-------- Records for this task --------
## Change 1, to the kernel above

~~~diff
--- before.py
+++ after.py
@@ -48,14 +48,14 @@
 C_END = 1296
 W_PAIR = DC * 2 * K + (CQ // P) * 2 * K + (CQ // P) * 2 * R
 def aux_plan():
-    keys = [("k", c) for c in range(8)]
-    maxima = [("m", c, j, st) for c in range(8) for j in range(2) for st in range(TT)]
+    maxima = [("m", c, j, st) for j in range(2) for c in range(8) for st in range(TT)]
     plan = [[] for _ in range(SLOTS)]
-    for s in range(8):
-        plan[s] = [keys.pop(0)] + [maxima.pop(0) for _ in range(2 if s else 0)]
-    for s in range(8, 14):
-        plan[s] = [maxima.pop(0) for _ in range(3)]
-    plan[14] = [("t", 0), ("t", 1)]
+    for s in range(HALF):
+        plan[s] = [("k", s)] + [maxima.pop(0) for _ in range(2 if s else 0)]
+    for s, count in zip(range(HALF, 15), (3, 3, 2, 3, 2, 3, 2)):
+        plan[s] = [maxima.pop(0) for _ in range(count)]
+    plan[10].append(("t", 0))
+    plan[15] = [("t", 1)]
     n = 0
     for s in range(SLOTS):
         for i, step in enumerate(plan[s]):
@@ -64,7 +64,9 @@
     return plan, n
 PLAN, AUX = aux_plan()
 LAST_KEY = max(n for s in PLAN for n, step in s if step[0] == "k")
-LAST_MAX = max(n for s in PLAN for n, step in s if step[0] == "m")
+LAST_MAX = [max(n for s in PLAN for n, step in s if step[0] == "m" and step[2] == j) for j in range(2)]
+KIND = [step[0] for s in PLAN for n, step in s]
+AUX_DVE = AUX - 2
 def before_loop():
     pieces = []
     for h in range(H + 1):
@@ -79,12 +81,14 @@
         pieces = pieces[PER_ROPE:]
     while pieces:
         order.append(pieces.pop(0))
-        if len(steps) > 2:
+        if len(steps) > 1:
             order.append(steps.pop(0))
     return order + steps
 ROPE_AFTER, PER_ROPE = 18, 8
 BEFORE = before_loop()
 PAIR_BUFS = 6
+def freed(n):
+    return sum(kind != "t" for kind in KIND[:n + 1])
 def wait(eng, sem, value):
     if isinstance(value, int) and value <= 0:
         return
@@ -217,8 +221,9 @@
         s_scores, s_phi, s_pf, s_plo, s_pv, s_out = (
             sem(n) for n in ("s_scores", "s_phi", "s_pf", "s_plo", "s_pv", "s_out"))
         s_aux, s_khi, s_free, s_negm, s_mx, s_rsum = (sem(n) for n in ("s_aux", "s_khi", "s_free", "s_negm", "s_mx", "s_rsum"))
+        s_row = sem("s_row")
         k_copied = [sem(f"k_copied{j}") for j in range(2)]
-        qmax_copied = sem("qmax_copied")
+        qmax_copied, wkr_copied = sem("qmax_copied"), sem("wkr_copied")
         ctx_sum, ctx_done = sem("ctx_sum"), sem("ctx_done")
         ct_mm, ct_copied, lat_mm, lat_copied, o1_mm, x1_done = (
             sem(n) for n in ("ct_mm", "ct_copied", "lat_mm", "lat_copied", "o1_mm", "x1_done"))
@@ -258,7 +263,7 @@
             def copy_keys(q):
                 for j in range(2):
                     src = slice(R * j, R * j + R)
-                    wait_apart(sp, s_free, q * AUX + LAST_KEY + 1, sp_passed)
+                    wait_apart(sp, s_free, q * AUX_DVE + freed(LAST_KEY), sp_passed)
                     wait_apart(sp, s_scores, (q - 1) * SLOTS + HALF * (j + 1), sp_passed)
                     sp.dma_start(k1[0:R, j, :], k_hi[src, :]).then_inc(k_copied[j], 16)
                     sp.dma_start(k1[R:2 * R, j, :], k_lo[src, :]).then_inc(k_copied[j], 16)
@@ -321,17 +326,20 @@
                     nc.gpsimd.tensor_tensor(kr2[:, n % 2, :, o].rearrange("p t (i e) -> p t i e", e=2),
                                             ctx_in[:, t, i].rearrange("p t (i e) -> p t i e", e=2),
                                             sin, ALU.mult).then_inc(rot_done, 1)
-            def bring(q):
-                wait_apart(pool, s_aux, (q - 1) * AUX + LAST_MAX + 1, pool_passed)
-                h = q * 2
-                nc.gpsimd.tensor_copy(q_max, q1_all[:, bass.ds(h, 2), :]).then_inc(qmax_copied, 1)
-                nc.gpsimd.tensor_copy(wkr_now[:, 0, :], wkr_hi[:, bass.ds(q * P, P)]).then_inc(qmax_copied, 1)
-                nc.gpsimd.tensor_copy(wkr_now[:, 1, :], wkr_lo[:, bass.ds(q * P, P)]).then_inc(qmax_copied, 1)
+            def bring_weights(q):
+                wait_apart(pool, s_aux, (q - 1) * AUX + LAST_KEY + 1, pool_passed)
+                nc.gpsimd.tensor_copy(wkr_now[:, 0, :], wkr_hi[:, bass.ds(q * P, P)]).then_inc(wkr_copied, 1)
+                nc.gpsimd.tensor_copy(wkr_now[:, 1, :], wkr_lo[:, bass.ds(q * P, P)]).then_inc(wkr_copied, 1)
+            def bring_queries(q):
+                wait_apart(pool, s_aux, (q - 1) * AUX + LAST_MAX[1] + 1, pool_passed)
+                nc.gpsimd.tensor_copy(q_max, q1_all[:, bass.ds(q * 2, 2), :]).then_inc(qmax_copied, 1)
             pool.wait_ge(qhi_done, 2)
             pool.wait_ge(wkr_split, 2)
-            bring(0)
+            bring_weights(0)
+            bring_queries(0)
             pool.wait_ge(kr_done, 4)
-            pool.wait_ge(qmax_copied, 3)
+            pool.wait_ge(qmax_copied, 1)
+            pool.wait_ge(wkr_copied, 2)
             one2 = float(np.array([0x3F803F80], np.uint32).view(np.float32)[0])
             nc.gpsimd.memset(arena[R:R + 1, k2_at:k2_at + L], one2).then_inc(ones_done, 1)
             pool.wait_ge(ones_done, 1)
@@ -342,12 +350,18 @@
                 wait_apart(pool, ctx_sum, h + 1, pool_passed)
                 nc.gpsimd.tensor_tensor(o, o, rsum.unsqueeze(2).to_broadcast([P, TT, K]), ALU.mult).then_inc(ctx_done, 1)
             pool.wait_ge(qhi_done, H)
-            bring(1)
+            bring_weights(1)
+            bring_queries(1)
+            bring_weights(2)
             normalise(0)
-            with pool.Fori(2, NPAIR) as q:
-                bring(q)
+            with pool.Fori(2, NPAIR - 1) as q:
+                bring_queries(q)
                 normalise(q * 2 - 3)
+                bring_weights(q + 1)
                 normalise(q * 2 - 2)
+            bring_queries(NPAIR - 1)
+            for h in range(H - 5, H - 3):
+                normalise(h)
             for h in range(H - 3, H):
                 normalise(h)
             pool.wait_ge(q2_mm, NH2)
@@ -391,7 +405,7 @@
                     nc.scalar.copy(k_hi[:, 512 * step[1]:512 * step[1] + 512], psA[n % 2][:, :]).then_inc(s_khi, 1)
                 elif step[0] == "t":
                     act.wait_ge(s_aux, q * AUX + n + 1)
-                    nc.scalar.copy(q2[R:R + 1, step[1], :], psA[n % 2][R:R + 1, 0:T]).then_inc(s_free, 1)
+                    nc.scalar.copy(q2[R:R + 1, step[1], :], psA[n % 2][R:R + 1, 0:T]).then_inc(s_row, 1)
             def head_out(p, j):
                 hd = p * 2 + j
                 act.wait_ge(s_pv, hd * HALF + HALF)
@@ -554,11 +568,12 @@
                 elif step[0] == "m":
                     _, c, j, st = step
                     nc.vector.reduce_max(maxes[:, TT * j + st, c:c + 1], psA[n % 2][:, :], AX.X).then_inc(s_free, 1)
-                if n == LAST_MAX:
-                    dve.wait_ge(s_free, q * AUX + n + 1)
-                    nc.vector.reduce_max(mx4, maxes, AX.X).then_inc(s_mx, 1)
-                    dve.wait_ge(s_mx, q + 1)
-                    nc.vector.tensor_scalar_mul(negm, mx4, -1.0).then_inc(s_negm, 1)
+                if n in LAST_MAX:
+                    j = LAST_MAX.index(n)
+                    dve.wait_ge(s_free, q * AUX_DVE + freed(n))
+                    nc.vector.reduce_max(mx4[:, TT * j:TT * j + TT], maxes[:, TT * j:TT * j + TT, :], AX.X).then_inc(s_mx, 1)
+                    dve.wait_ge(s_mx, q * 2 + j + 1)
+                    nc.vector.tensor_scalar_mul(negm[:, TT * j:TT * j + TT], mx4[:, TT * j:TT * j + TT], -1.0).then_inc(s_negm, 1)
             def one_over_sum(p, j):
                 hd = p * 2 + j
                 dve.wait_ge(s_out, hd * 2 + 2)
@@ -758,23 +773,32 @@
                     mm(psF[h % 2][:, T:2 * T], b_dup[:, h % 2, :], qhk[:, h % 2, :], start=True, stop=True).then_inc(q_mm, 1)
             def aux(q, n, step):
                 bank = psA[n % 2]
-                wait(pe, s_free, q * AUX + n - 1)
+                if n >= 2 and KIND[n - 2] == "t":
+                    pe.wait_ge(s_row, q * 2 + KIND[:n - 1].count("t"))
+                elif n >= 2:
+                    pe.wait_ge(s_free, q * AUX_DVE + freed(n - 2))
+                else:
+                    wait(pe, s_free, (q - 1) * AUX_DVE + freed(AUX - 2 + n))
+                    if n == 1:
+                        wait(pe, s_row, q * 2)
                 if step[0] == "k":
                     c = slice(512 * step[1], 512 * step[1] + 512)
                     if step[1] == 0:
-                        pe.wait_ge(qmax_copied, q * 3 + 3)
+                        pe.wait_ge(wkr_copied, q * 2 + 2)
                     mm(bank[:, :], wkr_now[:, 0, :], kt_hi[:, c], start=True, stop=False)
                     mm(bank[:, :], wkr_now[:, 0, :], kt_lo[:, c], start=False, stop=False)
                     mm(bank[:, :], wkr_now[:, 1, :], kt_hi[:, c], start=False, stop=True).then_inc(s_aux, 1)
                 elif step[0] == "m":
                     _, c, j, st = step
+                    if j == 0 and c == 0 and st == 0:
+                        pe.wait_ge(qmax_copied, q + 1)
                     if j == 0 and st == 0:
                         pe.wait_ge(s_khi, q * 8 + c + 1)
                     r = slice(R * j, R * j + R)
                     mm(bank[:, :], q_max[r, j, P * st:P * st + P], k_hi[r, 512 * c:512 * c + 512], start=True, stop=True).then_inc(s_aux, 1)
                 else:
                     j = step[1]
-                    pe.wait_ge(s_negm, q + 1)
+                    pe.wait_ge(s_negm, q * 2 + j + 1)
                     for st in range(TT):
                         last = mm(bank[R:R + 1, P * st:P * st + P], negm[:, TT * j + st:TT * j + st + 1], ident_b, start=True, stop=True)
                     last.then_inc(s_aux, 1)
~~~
--------
### [What is required]
From the entries, report each line that includes the word "value".

### [Answer to this task]
 def wait(eng, sem, value):
     if isinstance(value, int) and value <= 0:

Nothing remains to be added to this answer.